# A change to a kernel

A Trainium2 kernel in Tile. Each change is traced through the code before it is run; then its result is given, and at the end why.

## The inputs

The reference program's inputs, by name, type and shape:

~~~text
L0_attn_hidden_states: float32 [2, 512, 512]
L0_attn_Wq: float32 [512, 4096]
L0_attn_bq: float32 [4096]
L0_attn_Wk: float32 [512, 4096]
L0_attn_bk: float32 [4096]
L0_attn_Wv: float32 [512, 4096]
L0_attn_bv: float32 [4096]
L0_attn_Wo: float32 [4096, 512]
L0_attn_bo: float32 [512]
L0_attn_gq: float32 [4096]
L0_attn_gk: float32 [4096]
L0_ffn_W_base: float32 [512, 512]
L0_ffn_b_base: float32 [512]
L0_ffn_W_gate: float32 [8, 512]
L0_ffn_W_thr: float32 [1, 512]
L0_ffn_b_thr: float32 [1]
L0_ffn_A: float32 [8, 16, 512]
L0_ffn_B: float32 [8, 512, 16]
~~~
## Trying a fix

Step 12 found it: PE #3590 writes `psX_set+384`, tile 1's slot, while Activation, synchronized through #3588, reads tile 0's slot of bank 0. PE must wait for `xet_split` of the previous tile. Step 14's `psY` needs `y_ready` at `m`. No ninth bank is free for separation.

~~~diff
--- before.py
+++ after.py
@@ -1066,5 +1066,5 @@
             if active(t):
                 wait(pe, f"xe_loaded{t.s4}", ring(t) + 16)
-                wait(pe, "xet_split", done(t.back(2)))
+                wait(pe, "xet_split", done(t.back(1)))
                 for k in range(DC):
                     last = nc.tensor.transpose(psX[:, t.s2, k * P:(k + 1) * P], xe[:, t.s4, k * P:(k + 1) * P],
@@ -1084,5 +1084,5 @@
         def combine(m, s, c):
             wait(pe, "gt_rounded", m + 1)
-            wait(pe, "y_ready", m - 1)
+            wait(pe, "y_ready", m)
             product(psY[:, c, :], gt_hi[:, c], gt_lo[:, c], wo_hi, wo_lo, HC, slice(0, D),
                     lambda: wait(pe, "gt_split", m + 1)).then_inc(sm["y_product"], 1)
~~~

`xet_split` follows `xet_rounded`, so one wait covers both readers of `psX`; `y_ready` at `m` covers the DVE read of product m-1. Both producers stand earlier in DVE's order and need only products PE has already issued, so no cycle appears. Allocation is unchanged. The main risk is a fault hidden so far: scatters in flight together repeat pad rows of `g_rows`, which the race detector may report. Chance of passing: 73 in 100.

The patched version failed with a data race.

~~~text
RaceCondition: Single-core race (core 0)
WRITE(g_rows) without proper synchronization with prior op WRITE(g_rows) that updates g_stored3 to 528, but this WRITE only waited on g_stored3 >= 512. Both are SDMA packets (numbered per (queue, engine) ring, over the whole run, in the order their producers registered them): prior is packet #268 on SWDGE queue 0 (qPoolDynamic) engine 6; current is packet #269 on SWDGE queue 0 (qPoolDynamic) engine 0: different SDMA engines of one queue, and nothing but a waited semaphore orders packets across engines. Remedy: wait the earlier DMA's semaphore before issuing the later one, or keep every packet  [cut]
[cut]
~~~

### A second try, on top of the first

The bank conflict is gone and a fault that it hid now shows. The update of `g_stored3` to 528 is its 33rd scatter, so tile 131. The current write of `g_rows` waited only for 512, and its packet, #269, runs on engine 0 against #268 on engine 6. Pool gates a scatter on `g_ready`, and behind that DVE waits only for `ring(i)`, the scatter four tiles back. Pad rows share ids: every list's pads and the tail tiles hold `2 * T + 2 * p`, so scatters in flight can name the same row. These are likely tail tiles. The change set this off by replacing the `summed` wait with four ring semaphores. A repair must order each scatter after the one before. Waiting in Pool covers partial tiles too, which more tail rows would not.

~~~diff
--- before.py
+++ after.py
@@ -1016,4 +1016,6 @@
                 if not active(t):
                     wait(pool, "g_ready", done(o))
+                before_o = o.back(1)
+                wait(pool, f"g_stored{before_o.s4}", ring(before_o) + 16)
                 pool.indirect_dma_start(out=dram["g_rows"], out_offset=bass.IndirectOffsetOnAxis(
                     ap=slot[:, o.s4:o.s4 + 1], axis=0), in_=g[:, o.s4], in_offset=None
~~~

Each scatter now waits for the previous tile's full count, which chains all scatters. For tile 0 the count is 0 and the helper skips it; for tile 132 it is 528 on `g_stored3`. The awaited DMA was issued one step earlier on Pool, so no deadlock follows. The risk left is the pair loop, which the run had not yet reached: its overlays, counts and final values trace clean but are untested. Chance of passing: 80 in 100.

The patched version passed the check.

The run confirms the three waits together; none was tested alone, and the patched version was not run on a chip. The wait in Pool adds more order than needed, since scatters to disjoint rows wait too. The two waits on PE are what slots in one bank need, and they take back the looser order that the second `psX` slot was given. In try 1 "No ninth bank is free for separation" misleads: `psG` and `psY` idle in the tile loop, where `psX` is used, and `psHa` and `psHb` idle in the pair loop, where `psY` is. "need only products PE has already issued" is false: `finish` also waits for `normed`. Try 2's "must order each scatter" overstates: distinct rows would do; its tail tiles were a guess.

▶ [TRY IT]
Reproduce verbatim only the segment of the listing bounded by the line containing "The reference program's" and the line containing "## Trying a fix", with both boundary lines included.

▶ [WRITTEN SOLUTION]
The reference program's inputs, by name, type and shape:

~~~text
L0_attn_hidden_states: float32 [2, 512, 512]
L0_attn_Wq: float32 [512, 4096]
L0_attn_bq: float32 [4096]
L0_attn_Wk: float32 [512, 4096]
L0_attn_bk: float32 [4096]
L0_attn_Wv: float32 [512, 4096]
L0_attn_bv: float32 [4096]
L0_attn_Wo: float32 [4096, 512]
L0_attn_bo: float32 [512]
L0_attn_gq: float32 [4096]
L0_attn_gk: float32 [4096]
L0_ffn_W_base: float32 [512, 512]
L0_ffn_b_base: float32 [512]
L0_ffn_W_gate: float32 [8, 512]
L0_ffn_W_thr: float32 [1, 512]
L0_ffn_b_thr: float32 [1]
L0_ffn_A: float32 [8, 16, 512]
L0_ffn_B: float32 [8, 512, 16]
~~~
## Trying a fix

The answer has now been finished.